Que les goûts et les couleurs ne se discutent pas, selon le dicton, n'est qu'un point de vue rhétorique qui n'appréhende pas la question de la diversité, mère du plaisir. Car c’est par les goûts et les couleurs que la société se transforme, se comprend, se juge et évolue! N’avons-nous aucune influence positive de par nos goûts personnels?
Oui, nous pouvons donner ou enlever du goût au goût des autres. Tout dépend des capacités mentales ou de la qualification de la communauté que l’on cherche à influencer. Si tout le monde est chrétien par exemple, j’aurai beau m’évertuer à décrire les grâces des vierges qui attendent le musulman mort au combat, (ou les délices du raisin mûr*) ça ne passera pas. Heureusement, le monde n’est pas ainsi homogène; il y a des athées, des bouddhistes, des non pratiquants et des tièdes. L’ouverture d’esprit est donc toujours possible. Et pourtant!

Cependant l’intensité, le choix et la qualité de ces goûts personnels font partie d’un héritage : sociologique, comme on le dit si souvent, ou historique; génétique aussi. Pourrait-il en être autrement étant donné que notre vie est intimement liée au biologique, aux ancêtres et à l'environnement. Nous venons de loin, c'est le cas de le dire. Notre inclinaison à des goûts spécifiques nous provient autant de la disposition du ciel au moment de notre conception que de l'état mental de la mère ou du père.

(Selon qu'un enfant naît en décembre ou en août, son destin en sera changé, d'après une étude sur les petits américains. Ces enfants sont aussi plus intelligents, obtenant de meilleurs scores à certains tests cognitifs. Reste à expliquer comment le mois de naissance influe sur les caractéristiques physiques et mentales des individus. L'Express 2/2/2006)

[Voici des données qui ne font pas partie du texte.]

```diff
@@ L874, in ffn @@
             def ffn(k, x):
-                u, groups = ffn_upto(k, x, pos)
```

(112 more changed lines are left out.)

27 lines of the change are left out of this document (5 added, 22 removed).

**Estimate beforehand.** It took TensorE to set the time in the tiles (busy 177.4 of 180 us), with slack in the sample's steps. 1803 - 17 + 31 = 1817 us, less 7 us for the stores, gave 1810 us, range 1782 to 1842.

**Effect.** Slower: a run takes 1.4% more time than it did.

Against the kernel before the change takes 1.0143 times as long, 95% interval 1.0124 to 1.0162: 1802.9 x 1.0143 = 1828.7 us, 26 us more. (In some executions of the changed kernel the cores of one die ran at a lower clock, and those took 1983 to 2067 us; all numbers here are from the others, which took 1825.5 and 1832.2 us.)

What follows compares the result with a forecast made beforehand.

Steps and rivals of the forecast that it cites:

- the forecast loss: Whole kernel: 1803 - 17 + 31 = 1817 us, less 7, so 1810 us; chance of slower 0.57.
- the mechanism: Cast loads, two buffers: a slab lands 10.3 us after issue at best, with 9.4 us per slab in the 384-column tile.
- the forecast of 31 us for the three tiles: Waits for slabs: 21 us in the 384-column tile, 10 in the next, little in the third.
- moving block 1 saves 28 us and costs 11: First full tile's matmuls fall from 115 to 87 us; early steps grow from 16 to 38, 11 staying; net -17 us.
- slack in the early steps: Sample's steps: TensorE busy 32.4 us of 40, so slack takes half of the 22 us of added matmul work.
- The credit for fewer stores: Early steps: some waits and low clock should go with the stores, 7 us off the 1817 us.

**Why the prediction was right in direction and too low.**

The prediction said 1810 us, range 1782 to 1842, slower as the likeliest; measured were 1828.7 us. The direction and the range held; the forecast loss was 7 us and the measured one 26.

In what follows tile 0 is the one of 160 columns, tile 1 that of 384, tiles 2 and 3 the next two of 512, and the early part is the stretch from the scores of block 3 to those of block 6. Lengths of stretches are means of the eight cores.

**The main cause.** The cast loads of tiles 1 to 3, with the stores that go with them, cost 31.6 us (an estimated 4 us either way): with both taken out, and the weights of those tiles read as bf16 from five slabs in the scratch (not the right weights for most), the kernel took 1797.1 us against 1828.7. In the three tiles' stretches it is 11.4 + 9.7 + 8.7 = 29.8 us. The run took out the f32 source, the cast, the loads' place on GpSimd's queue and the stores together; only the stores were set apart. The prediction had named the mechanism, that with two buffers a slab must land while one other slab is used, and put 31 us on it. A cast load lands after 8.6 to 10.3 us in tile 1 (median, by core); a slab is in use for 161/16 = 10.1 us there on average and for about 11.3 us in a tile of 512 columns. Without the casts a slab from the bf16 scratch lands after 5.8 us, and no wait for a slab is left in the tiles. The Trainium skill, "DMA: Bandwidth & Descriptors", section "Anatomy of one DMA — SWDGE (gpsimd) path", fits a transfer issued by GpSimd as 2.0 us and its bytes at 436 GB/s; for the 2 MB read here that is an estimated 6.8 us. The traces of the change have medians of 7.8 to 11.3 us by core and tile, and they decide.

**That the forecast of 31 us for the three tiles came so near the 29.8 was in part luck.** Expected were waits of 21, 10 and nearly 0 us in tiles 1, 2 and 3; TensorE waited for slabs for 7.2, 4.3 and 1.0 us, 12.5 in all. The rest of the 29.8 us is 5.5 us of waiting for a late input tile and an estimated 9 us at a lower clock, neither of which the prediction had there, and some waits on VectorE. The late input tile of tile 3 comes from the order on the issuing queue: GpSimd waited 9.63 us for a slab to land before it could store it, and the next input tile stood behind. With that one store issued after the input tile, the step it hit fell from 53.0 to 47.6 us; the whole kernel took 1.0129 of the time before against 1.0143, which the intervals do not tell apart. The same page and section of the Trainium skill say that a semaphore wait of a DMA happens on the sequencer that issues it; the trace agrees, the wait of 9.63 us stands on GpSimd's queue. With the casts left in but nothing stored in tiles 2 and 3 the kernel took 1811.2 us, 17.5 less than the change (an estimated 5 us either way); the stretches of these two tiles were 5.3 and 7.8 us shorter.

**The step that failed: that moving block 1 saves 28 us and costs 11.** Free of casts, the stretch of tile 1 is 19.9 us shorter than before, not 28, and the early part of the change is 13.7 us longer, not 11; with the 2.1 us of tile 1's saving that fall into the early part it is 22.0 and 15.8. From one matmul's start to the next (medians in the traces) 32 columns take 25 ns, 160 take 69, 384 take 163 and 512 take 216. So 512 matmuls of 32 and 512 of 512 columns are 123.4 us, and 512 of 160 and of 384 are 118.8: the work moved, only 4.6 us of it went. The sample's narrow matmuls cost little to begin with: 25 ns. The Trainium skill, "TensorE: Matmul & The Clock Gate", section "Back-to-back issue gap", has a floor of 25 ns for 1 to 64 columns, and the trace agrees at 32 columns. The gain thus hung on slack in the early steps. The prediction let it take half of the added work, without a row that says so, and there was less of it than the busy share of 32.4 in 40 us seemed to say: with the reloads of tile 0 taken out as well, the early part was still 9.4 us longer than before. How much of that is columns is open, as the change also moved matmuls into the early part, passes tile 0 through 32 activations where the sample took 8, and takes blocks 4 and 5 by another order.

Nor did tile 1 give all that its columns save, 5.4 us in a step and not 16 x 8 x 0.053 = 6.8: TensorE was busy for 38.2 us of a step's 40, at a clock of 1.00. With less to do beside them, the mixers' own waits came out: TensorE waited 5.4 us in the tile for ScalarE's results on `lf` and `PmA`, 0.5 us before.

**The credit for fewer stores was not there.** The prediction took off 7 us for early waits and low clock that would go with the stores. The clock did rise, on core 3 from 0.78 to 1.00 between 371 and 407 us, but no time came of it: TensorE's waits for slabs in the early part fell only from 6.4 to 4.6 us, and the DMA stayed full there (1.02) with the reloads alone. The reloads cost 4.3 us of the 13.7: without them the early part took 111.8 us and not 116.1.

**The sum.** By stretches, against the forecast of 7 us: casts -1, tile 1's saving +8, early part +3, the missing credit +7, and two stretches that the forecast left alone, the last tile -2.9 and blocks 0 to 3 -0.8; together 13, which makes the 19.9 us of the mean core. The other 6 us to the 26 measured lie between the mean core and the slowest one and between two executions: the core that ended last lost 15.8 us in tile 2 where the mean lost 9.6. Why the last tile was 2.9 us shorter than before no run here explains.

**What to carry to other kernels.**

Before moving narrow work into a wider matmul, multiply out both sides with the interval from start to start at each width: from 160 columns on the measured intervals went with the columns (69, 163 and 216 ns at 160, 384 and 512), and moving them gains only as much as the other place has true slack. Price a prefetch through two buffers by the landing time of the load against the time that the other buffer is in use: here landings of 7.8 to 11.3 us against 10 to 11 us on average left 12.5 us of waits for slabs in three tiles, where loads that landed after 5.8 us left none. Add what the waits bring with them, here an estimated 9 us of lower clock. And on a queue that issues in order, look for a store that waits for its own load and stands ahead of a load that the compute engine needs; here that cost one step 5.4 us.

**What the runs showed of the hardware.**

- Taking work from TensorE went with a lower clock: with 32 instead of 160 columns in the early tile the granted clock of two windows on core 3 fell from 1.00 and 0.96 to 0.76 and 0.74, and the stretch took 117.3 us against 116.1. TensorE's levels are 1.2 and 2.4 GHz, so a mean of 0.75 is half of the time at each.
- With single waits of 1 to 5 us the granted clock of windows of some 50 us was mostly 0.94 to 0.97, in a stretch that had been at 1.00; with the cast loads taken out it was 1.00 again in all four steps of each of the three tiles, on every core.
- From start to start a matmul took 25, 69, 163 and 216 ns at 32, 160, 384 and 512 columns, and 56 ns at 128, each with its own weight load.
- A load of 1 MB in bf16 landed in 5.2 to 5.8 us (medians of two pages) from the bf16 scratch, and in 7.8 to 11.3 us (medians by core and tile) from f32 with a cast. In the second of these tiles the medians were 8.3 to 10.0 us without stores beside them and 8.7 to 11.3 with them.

Mais nous n’avons pas besoin de nous éloigner ainsi, ce n'est pas un secret parmi les gitans que le fœtus se familiarise avec le son de la guitare spécialement jouée à son intention au moment de la grossesse. De cette façon, lorsque l'enfant vient au monde, c’est naturellement qu’il jouera de l'instrument à cordes.

Conclusion: Même si on donne la possibilité aux masses, particulièrement, celles dépourvues de bagages culturels ou d'antécédents bourgeois, elles n'acquerront pas si facilement le bon goût pour apprécier l'art sophistiqué; ils n'ont tout simplement pas les connaissances sous-jacentes l'élaboration de ces œuvres qui, plus est, n'éveilleront en eux aucun intérêt spécifique recherché par l'auteur. Pour la plupart, cet intérêt spontanné, ils ne l’auront jamais. Ce n'est pas déduire qu'ils n'ont pas de bons goûts, mais que leurs bons goûts sont plus simples.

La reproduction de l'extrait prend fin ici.